## Extracted data entries
/---

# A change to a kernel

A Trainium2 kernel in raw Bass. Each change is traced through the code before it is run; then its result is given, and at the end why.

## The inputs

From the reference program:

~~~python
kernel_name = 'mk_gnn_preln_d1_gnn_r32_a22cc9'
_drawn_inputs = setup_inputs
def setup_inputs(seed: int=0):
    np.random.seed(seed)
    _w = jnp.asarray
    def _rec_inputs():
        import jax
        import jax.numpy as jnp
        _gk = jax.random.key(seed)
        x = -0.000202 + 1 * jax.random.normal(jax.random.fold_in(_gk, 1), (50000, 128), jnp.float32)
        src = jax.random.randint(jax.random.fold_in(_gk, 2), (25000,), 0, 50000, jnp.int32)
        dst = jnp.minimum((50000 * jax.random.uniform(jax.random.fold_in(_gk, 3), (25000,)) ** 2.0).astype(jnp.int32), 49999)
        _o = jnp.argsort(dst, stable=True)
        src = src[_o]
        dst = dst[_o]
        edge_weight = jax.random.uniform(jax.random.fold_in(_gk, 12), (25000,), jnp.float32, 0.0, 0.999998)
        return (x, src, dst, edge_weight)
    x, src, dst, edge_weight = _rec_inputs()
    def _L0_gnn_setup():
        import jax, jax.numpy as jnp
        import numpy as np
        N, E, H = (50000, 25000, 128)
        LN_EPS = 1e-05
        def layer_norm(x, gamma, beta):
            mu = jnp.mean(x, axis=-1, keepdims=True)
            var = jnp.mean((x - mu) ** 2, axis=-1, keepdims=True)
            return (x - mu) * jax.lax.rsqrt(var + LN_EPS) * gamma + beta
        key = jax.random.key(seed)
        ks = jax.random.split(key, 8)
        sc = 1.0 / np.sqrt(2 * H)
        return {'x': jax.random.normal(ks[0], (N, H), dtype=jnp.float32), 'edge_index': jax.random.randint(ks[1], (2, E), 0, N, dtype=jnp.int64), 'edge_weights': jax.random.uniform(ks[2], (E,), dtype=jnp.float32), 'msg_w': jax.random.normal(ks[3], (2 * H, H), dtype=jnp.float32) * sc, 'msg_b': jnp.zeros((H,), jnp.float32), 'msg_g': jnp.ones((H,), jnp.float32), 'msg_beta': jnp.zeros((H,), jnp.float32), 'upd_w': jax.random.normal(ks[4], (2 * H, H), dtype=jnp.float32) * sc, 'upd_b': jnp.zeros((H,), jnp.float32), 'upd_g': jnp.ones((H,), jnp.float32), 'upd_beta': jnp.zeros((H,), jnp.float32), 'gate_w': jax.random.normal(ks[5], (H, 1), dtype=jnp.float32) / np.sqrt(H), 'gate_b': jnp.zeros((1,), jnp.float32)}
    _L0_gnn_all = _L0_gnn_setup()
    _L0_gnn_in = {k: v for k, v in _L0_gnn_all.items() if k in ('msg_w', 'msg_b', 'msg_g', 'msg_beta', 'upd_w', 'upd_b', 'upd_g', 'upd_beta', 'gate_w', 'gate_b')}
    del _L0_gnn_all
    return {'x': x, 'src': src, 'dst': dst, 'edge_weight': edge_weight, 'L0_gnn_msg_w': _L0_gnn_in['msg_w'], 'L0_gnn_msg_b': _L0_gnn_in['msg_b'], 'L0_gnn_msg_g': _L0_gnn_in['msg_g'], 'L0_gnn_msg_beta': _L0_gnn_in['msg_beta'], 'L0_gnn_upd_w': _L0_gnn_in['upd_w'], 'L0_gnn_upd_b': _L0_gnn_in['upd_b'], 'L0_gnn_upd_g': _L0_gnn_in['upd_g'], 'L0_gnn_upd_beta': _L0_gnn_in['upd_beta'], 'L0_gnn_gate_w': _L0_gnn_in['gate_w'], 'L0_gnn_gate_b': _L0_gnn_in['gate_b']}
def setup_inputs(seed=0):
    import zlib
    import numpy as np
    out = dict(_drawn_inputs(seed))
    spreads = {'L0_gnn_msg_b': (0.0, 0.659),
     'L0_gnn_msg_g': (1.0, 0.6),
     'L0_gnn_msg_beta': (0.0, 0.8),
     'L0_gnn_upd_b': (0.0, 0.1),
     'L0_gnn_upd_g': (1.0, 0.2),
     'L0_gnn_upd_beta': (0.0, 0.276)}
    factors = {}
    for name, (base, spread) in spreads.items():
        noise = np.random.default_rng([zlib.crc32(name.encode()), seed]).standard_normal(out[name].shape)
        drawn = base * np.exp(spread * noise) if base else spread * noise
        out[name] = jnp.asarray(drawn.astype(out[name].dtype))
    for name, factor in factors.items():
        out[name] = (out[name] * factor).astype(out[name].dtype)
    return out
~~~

\---

## Required work
What is needed is every line from the start of the entries through the line containing "x = -0.000202", returned word for word and nothing else.

## Problem solution
# A change to a kernel

A Trainium2 kernel in raw Bass. Each change is traced through the code before it is run; then its result is given, and at the end why.

## The inputs

From the reference program:

~~~python
kernel_name = 'mk_gnn_preln_d1_gnn_r32_a22cc9'
_drawn_inputs = setup_inputs
def setup_inputs(seed: int=0):
    np.random.seed(seed)
    _w = jnp.asarray
    def _rec_inputs():
        import jax
        import jax.numpy as jnp
        _gk = jax.random.key(seed)
        x = -0.000202 + 1 * jax.random.normal(jax.random.fold_in(_gk, 1), (50000, 128), jnp.float32)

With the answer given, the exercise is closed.